Doctor Who episode 35: Kidnap (25/7/1964)

A new director, Frank Cox, takes over from Mervyn Pinfield for the final two episodes of this adventure. He’d previously handled The Brink of Disaster, which was an immediate improvement over Richard Martin’s The Edge of Destruction. The difference is less perceptible here, mainly because Pinfield did a decent job with the earlier episodes, but I did notice more use of close ups (Kidnap begins with a close up on Hartnell and ends with one of Ilona Rodgers), and a neat cross-fade to represent telepathic communication. I also had a slight sense that this is a bit under-rehearsed – nearly everyone fluffs a bit (especially the Sensorite that takes an age to spit out the mangled line ‘I heard them over- over- over-talking’), and steps on each other’s lines.

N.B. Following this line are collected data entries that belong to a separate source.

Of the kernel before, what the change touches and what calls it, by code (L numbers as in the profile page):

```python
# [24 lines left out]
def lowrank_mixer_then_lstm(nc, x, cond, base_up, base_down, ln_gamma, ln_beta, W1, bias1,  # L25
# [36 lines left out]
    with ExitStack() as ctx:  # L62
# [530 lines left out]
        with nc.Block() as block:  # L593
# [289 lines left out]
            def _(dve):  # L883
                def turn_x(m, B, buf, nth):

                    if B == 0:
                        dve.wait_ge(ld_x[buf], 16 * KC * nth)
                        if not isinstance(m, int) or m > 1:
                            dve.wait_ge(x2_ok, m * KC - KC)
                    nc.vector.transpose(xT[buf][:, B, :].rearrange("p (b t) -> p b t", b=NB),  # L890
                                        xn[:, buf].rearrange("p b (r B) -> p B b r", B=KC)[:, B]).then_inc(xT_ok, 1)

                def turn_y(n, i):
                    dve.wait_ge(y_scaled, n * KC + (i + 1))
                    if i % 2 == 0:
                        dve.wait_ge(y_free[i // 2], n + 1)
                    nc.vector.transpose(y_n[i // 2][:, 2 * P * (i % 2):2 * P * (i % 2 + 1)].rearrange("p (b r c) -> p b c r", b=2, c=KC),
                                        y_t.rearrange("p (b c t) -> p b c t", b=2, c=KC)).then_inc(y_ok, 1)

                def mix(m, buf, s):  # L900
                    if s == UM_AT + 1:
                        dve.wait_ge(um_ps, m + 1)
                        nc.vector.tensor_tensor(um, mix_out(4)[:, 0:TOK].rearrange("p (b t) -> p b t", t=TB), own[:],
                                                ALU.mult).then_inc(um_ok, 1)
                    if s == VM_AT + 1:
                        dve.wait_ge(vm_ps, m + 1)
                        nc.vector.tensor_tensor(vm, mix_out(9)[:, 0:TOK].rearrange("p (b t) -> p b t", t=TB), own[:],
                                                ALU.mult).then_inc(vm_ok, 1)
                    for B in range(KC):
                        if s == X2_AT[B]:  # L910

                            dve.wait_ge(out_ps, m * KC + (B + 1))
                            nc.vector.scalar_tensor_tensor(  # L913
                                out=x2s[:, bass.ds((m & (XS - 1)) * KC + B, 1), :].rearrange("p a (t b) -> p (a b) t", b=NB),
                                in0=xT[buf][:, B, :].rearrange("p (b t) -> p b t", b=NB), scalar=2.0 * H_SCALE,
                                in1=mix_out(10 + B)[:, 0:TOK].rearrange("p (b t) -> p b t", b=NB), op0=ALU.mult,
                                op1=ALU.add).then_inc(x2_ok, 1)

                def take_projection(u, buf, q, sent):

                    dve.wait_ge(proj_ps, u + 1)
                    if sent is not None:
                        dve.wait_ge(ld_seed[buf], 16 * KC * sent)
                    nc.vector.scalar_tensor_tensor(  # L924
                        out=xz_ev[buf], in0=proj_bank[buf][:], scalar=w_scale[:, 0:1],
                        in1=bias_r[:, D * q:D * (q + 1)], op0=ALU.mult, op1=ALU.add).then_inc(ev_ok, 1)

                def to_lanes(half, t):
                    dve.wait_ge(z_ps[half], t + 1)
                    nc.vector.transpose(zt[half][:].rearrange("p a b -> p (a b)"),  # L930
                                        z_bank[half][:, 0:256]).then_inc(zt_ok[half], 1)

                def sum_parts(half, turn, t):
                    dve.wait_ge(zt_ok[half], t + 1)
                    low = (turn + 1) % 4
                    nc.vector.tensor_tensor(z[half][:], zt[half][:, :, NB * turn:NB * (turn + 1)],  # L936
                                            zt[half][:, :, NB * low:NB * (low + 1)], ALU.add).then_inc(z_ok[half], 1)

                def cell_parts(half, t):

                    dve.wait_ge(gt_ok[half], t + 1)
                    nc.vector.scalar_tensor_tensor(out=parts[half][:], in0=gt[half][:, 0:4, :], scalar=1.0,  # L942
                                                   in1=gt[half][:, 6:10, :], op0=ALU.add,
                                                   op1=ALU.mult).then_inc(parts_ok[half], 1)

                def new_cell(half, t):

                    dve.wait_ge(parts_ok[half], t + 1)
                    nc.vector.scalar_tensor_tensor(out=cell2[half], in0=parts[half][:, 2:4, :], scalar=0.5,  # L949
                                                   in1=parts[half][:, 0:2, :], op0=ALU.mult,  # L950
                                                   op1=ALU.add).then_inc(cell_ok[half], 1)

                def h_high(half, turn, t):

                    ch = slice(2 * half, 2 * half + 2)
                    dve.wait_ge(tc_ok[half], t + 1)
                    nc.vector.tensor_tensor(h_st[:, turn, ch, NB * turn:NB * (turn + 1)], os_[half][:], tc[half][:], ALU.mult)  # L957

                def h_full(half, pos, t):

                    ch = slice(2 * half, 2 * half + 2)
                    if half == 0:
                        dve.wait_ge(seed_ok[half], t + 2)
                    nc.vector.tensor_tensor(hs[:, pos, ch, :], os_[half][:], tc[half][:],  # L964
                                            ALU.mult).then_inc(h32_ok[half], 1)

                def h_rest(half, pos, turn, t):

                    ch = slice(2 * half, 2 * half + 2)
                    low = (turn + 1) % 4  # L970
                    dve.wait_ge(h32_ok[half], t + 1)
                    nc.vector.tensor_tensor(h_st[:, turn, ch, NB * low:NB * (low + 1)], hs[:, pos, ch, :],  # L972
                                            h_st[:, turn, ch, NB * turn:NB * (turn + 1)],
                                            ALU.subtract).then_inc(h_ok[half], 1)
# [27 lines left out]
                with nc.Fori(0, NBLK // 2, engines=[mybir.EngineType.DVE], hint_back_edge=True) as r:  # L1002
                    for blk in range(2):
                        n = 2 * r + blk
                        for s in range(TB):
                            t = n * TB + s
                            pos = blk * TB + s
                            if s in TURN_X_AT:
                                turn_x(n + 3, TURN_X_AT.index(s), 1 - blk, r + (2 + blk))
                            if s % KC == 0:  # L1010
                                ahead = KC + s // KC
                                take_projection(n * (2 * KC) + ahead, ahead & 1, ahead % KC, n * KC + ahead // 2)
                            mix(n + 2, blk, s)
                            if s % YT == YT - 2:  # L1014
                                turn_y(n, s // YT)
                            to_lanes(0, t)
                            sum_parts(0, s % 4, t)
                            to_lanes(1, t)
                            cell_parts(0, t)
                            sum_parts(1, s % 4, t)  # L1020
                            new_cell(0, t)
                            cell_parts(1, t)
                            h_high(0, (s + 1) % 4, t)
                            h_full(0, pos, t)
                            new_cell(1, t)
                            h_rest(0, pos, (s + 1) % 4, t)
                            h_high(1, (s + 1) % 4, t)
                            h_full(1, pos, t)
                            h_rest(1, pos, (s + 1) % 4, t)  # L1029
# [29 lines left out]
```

The episode is largely an exercise in stringing things out for another week, with events very gradually shifting towards an imminent climax. The Second Elder is killed; John is finally cured of his mental health issues and remembers that the City Administrator is their enemy – just after the Doctor and Ian have conspired to make him the new Second Elder; the Doctor and Ian head back into the aqueducts for a showdown with the Sensorites’ enemies – equipped with sabotaged weapons and a useless map. In between, there are many longueurs: a false accusation of murder against the Doctor, quickly refuted because of some interminable business with cloaks and coats; the drippy John and Carol mooning over each other; various discussions about trying to get Barbara down to the Sense-Sphere, and plenty of expository ranting by the City Administrator. Fortunately, there’s enough complication to justify most of this – particularly having the Humans’ main enemy promoted to a position of even greater authority.

However, there are some odd choices here. Ian has apparently been cured of his deadly atropine poisoning off screen, after nipping to the laboratory for a new dose of antidote, and, having finally found something for Susan to do at the start of the adventure, Carole Ann Ford’s been given nothing but feed lines for about three weeks now. This must have been a pretty thankless week for her and William Russell. By contrast, Hartnell again gets the lion’s share of good material: name-dropping Beau Brummel, and out-thinking all the other characters – ‘I’ve more or less solved that problem,’ he says of the monsters and the poisonings. He also claims, ‘I’ve never liked weapons at any time’, which tends to reinforce my view that this is the first story that’s been written with an absolutely clear sense of who the Doctor is – which isn’t to say Peter R. Newman got there first, just that the production team had a settled view, and presumably David Whitaker edited the scripts accordingly.